Wooden Shjips – Scala, London 10/12/13
Wooden Shjips are something of a relic. They make unashamedly repetitive, droney, psychedelic music – the sort that hasn’t been popular since the late 70s. Comparisons abound with Suicide and the Velvet Underground, though such comparisons are a touch bogus: this band of beardy San Franciscans (via Portland, Oregon) seem to be doing something a little more textural with their guitars.
Opening with “Black Smoke Rise”, the stand-out track from 2011’s West, the audience is immediately pummelled by the band’s trademark fuzzing guitars and rambunctiously simple snare hits. What’s so arresting is how little they deviate from the formula – heavy songs are always played heavily and it’s enough to send the sold-out London’s Scala pogoing around like they are 15 again.
Live, the earthier, groovy tunes of “Back to Land” metamorphose into the same chugging riff-laden mosh-a-longs of their back catalogue, with the title track shrugging of its (admittedly reserved) subtlety in favour of a more direct ear-drum pounding approach.
West – their best received record to date – is given due credence with a pugnacious performance of “Crossing” which adheres to the received wisdom that playing a song faster and louder can only improve it. “Home” is another standout given a particularly thumping outing tonight.
At the forefront of the sonic behemoth is Ripley Johnson, the hirsute talisman. When singing, he drawls laconically, but when he breaks ranks to hammer out a solo, a ferocity is unleashed. On record, one can be forgiven for doubting the technical musicianship of Wooden Shjips, but live, the intricate noodling and pedal wizardry of the frontman alone is enough to quell such naysaying. That said, when he occasionally breaks the fourth wall to address the audience, his voice is layered through so many reverb effects that it is rendered virtually inaudible.

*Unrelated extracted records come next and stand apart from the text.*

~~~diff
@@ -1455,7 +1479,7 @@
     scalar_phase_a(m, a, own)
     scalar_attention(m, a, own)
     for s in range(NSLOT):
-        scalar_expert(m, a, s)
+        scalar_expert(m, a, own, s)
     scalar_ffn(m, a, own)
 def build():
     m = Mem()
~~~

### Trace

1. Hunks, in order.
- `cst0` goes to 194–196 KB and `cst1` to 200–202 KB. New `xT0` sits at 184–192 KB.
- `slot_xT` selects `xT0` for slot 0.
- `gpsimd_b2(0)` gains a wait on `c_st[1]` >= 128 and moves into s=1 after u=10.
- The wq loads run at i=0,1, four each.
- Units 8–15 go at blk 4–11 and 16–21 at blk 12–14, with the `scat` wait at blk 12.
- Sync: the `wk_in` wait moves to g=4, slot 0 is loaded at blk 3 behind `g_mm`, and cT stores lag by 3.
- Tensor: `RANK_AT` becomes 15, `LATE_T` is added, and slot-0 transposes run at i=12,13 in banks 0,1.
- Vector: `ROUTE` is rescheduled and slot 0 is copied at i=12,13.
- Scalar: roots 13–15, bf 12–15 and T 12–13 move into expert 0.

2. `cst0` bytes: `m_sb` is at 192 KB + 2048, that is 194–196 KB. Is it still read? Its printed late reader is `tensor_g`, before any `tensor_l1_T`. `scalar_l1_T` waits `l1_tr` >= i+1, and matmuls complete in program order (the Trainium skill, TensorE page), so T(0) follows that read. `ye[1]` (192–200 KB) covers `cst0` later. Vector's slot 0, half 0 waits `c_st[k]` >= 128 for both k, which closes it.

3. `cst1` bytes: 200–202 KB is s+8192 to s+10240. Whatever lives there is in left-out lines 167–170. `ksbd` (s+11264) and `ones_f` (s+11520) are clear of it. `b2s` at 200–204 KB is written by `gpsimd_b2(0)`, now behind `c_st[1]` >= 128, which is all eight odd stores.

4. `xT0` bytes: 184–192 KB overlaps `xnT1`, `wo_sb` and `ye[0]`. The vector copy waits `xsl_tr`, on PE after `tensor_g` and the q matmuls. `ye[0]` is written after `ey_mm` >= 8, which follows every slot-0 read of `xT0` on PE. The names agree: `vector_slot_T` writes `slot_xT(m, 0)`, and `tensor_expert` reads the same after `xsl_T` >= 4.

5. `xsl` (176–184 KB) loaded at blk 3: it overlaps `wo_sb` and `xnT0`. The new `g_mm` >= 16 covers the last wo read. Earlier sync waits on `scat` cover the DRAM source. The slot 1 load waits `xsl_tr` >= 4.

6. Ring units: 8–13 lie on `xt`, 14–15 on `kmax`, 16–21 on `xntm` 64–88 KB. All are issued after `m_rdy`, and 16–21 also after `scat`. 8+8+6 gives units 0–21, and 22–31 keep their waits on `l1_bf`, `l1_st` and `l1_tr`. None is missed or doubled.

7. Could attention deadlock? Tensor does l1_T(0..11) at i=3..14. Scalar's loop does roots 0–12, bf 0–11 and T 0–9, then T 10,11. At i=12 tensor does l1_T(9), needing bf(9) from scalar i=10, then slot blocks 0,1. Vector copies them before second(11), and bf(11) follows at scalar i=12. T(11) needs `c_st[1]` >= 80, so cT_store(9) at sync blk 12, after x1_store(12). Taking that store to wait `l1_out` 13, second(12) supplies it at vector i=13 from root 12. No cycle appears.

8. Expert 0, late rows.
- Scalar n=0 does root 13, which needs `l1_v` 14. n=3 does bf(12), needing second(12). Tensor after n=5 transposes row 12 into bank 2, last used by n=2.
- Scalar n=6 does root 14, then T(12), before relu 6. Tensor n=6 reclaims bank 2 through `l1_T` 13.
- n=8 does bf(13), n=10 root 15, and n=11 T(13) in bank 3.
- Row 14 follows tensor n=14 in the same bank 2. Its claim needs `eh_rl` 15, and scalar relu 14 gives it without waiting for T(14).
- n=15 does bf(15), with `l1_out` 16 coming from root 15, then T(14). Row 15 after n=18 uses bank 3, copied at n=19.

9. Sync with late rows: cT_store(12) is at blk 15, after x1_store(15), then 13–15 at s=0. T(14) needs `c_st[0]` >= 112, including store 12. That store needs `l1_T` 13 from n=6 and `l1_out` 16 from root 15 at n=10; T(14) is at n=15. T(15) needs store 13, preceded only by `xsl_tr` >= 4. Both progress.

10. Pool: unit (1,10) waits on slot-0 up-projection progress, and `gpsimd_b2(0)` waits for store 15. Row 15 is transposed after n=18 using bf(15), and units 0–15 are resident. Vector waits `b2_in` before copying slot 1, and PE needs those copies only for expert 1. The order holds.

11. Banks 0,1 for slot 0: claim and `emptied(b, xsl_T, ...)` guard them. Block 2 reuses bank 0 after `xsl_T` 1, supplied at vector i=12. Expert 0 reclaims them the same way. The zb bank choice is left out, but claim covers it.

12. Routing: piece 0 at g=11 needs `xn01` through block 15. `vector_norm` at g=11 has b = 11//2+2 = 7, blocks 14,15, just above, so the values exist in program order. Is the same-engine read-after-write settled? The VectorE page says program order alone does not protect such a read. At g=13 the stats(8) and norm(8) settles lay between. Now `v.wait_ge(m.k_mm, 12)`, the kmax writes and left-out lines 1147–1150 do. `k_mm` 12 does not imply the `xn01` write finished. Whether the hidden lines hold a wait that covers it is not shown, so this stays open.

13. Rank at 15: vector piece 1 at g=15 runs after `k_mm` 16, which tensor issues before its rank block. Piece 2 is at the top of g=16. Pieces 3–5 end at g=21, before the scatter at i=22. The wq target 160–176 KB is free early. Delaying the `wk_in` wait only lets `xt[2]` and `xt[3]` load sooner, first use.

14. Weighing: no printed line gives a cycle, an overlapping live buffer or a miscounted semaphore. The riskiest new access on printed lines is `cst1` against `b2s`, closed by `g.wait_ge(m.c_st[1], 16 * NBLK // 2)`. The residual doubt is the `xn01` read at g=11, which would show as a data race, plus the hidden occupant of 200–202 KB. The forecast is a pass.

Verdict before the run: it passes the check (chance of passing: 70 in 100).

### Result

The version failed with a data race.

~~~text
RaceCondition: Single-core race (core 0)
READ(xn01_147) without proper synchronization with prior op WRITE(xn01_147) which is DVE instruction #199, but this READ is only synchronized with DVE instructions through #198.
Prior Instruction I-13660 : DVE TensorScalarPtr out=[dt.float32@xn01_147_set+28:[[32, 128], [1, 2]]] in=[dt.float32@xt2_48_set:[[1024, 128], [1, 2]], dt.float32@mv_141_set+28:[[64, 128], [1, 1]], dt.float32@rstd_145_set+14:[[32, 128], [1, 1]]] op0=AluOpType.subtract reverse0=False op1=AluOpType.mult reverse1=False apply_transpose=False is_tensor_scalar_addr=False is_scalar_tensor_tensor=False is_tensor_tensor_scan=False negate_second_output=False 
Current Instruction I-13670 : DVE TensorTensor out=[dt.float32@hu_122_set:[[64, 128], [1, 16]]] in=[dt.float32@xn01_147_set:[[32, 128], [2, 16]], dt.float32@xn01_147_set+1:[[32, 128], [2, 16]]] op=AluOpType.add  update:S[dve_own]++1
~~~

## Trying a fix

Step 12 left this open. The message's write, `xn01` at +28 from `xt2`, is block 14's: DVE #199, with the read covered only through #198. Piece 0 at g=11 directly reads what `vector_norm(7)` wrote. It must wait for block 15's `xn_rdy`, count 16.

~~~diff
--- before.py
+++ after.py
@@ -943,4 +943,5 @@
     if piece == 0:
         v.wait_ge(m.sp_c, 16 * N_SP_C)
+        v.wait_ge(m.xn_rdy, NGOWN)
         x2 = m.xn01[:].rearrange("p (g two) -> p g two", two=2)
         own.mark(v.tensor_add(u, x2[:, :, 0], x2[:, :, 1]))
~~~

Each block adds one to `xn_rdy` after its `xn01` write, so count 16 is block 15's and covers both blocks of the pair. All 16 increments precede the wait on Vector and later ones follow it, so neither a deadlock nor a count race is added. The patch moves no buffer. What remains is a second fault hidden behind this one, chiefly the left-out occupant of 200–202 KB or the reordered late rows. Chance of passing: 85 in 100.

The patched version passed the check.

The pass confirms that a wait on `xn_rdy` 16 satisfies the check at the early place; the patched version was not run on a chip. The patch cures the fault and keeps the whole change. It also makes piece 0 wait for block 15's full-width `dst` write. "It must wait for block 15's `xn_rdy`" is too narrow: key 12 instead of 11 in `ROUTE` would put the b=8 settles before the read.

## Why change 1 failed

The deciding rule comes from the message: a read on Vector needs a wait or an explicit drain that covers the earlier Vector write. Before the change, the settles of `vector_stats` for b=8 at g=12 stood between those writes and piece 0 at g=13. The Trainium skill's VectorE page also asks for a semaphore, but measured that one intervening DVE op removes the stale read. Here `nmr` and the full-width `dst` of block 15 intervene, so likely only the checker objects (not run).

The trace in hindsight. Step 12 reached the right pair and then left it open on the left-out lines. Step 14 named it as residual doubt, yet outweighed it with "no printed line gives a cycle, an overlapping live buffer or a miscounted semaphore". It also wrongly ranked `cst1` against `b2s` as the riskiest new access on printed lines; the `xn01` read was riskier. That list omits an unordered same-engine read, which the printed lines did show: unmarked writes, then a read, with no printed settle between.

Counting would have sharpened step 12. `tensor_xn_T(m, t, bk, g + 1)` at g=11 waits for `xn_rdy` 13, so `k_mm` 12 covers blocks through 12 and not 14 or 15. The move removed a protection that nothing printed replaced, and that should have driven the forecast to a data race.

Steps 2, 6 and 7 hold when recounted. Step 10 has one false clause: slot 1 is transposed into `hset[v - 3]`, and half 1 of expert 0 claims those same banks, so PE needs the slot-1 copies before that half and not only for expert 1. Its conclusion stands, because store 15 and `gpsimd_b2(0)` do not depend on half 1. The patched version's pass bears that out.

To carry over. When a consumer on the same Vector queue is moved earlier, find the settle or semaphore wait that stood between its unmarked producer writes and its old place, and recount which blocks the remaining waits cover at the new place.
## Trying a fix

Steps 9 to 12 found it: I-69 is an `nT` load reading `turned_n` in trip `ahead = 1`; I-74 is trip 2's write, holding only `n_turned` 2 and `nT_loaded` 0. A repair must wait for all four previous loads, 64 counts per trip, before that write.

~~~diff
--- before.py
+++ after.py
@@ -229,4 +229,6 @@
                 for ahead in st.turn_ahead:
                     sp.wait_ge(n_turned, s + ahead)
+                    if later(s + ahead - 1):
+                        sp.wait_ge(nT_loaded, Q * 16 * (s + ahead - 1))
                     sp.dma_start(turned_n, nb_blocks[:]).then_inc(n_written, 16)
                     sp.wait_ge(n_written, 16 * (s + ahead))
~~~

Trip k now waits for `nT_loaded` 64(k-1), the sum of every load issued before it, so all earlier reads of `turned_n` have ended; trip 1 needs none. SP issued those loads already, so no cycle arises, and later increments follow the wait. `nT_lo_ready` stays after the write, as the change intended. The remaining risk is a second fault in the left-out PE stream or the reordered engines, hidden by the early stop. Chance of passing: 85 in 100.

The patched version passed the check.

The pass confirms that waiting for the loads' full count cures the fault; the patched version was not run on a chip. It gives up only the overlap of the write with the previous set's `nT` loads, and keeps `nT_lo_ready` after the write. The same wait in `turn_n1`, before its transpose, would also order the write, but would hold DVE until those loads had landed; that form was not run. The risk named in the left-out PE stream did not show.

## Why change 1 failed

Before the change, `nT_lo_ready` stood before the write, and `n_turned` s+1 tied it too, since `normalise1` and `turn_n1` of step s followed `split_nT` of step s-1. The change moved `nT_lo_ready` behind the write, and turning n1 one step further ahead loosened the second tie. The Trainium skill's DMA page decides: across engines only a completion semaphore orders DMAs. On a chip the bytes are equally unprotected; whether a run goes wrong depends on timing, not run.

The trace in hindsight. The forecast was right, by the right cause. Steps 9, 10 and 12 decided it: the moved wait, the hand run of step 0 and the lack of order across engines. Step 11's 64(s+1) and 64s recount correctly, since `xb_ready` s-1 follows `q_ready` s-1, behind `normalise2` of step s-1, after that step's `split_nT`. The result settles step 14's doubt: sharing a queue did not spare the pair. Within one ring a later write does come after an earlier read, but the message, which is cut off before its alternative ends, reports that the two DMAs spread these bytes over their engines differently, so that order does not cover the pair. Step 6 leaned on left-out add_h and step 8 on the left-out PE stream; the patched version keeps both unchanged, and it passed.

The fanbase too is a sight to behold. It’s beardy, it’s middle-aged, and it’s damned near beautiful. In fact, it looks exactly the same as the band. The queue for the merch stand is as long as the queue at the bar: this is music for people who buy the poster after the show.
The astronautic projections on the screen behind do little to dispel the perception that this is predominantly a band for stoners, but it’d feel like shortchange if one of the best psychedelic bands around played in the dark.
After a particularly unhinged encore escalates and crescendos, with obligatory intermittent squawks from Ripley’s Gibson SG, which has the audience bopping around for the last time, the band shuffle off stage and the audience out of Scala’s doors. Both safe in the knowledge that the intoxicating affects of psychedelica are alive and well when Wooden Shjips are in town.